Hans Spemann, a German embryologist, is one of the original pioneers of modern embryology, and one of only two embryologists to ever be awarded the Nobel Prize. His studies focused upon the differentiation of embryo cells during an organism's development.

Education

Spemann, born in Stuggart, Germany in 1869, attended the University of Heidelberg and the University of Munch before earning his Ph.D. in botany, zoology, and physics at the Zoological Institute of the University of Wurzberg in 1895. Spemann's fascination with embryology did not begin until after his college years, when during the winter of 1986 he read August Weismann's book The Germ Plasm: A Theory of Heredity as he sat isolated in a sanitarium, recovering from tuberculosis.

Accomplishments

In 1902 Spemann, ingeniously using a stand of hair as a noose, successfully split apart the cells of a two-celled salamander embryo, and obtained a normal salamander from each individual cell. His work disproved August Weismann's theory that cells lose genetic information with each division. Also from his 1902 work, Spemann deduced that at a certain stage in development, called determination, the cells of an organism's embryo become differentiated.

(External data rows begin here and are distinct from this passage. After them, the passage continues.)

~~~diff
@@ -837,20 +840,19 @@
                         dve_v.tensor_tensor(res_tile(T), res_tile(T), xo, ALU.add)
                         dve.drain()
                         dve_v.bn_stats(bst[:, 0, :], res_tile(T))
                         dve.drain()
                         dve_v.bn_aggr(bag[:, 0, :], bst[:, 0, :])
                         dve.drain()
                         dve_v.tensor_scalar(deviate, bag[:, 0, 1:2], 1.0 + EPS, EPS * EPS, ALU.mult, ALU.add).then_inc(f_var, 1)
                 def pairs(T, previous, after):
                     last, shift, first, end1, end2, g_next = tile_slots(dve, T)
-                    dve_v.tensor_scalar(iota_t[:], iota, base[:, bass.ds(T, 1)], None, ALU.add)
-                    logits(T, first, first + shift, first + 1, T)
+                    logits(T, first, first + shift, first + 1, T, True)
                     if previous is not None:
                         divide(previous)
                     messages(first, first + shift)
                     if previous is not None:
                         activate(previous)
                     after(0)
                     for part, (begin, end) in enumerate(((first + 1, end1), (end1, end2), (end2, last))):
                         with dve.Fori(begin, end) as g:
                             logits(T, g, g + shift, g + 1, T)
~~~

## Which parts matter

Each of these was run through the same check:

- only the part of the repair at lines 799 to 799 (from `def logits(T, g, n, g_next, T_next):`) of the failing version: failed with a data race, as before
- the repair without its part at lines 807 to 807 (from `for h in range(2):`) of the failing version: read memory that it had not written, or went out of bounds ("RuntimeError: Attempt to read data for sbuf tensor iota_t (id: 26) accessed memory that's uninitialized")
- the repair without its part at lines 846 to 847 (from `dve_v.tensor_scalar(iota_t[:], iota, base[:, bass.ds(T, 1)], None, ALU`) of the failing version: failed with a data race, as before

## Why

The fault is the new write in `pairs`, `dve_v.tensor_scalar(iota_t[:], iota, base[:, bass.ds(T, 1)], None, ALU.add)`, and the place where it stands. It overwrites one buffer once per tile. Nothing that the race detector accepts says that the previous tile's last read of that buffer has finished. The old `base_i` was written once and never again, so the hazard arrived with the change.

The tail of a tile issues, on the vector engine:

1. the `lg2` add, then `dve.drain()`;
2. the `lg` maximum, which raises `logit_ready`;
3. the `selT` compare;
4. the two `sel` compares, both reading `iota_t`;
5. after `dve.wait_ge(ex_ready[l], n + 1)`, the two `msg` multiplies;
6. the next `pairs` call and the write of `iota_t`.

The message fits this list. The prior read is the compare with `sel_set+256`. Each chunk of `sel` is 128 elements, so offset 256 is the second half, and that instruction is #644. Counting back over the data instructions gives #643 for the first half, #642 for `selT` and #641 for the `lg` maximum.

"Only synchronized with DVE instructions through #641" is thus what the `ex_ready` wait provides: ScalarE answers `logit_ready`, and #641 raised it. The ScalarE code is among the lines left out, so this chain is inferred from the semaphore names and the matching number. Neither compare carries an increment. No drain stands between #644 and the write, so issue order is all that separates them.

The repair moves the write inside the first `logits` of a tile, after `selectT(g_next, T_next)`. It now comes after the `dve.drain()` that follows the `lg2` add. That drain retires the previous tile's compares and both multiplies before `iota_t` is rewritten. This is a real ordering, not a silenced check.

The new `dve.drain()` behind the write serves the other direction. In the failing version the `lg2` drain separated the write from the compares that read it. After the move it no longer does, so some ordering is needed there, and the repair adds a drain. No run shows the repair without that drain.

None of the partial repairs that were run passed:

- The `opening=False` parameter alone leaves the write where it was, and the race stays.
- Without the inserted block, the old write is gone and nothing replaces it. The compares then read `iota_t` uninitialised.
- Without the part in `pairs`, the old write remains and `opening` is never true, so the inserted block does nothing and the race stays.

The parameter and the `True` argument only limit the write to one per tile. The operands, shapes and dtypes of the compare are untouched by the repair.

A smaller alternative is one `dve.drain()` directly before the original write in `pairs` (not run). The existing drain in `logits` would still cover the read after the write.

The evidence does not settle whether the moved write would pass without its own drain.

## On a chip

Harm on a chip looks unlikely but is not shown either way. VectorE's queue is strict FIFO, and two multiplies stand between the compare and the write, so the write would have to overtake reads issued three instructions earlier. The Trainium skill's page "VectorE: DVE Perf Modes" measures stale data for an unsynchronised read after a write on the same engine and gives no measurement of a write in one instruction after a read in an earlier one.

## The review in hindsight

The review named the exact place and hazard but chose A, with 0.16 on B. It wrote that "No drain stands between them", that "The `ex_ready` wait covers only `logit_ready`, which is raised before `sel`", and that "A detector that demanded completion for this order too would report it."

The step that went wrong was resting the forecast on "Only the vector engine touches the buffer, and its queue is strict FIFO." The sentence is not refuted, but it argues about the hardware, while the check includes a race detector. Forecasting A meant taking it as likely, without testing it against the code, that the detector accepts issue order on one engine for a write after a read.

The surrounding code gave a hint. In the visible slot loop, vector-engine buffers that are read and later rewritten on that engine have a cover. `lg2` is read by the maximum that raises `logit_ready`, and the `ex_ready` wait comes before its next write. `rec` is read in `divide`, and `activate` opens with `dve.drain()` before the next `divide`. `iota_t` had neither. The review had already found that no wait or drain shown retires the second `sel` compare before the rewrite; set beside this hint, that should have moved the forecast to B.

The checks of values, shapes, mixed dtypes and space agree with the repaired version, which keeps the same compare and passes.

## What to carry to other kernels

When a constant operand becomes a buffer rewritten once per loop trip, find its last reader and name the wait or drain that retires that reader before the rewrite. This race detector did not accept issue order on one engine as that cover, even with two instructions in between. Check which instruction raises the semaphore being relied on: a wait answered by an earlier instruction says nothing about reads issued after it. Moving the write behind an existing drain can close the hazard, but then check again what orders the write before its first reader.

In the late 1920's Spemann continued his work with salamanders. He transferred the nucleus of a sixteen-cell embryo to a single salamander embryo cell with no nucleus. The cell took up the nucleus and developed into a normal salamander. With this process, Spemann completed one of the first cloning experiments using the nuclear transfer method. In the 1938 publishing of his results, entitled Embryonic Development and Induction, Spemann proposed the "fantastical experiment" of cloning an organism from differentiated or even adult cells using the nuclear transfer method. However, during his time, Spemann did not have the technology to complete his vision, and cloning as he proposed it was not completed until the success of Robert Briggs and Thomas King in 1952.

In 1935, Spemann received the Nobel Prize in medicine for the organizer effect, a case in which a part of an embryo, when transplanted to other regions of the embryo causes a change in the surrounding tissues.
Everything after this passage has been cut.